Dealing With Natural Disasters

You may know that many insurance companies have a property exclusion clause that describes certain natural disasters as “acts of God”, being outside human control and inevitable. Tornadoes, earthquakes, violent winds and very high tides would be some of them. The phrase ‘act of God’ at least brings God into the tragic consequences in which He certainly is … present, supporting, caring, loving and bringing each person over from this world into the next.

But to lay the cause of something like the tragic recent earthquake in Amatrice in Umbria in Italy as something that is designated and timed in the mind of God is misplaced. God covers everything but God does not cause everything. The idea that the Lord “sends” such things makes God out to be a Viking warlord. The only things that the Lord ever sends are good things, blessings, people’s kindness, angels with us at times, and the seasons like the new spring we are awaiting.

I have two personal associations with God and natural disasters. One was after a church class on Divine Providence years ago when I was about 25. As we went out, I heard a man say to a lady that he could see how Providence worked with every single thing in life, and then added ‘but I can’t yet get my head round natural disasters’.

Some years after this I was at a weekend church retreat and a minister told us that a natural disaster happens when God needs to fill up a hole in the spiritual world! This is complete nonsense. There are no ‘holes’ in the spiritual world. When 6000 people are wiped out all at once by an earthquake, each one of them goes into the next life and takes their place in it. And without fail, each of them is welcomed, helped, given time and patience, and gradually introduced into this new level of life.

We are such ‘numbers’ people if we’re not careful. 30 people in church is great, 11 is a bit thin. Death tolls make us feel sadder as they rise higher and become the measurement of the tragedy. When a newsreader tells us that in a terrorist attack, only one person was killed, we tend to think that it’s not so bad then! In the Lord’s eyes it is on the same basis every time – no fleets of heavenly ambulances – but simply dealing with each of the people involved, and fully so.

The Lord doesn’t “send” but I do think he “takes”. He takes people safely from this life into the next. But there is something more. I think the Lord takes away the memories of those involved about the event, the horror, the crashing, the pain, and relieves them of this as quickly as possible. It is the poor survivors who will bear many years of adjustment and disturbance, and yet the Lord is with them too, helping their healing. And so are other people, and the Lord is with them too.

Natural disasters are simply the signs of a living changing natural world which is habitable by people and yet it is still settling down after its creation by God. If it was all settled and nothing ever happened, it would probably be way beyond human occupation! So I think two things come out of this: God created things and people, and in creating, he had to allow for a volatile environment and all its goings-on. This is given – God-created – so that you and I can exist!

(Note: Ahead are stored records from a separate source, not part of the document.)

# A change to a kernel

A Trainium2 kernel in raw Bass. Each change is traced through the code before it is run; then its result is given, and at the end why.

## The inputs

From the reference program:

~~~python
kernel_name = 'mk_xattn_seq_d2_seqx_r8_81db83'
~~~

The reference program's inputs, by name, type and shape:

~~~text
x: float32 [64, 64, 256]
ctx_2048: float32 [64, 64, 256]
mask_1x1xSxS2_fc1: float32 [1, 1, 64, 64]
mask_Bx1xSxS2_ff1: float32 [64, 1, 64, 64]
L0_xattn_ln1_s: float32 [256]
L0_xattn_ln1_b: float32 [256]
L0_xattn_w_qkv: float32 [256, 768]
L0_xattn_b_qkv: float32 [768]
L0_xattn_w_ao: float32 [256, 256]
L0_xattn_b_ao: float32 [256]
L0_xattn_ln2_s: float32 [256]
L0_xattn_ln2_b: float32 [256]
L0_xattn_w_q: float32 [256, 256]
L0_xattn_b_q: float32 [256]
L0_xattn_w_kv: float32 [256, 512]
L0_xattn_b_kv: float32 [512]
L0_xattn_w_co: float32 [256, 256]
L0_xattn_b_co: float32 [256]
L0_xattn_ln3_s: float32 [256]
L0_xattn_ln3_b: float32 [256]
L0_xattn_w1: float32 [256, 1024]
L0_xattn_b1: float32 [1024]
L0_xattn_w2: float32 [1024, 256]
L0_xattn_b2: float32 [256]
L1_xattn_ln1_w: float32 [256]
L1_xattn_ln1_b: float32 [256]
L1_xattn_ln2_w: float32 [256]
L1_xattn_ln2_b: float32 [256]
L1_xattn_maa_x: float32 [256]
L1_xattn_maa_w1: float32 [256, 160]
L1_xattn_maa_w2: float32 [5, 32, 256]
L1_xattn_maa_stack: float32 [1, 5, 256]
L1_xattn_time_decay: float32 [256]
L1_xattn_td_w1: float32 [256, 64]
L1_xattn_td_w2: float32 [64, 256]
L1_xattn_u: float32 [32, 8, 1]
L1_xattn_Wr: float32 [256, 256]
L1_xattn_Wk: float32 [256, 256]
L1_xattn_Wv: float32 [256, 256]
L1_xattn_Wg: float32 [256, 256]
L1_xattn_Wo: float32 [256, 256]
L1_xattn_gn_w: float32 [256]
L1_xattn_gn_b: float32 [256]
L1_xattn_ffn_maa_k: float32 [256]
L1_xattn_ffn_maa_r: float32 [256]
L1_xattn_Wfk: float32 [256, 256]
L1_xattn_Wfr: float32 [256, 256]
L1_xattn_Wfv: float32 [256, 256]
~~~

The other thing is that such a world that erupts and cascades can help make us feel more for each other, with empathy and care, and come to appreciate life, honour the fact of death, rebuild Amatrice… And perhaps we should finish with the thought that we too have our own spiritual or personal earthquakes, there in ourselves, changing our world right around or at least giving us a wake-up call. Does God send these? I don’t think so, but I know that God is very close to us then.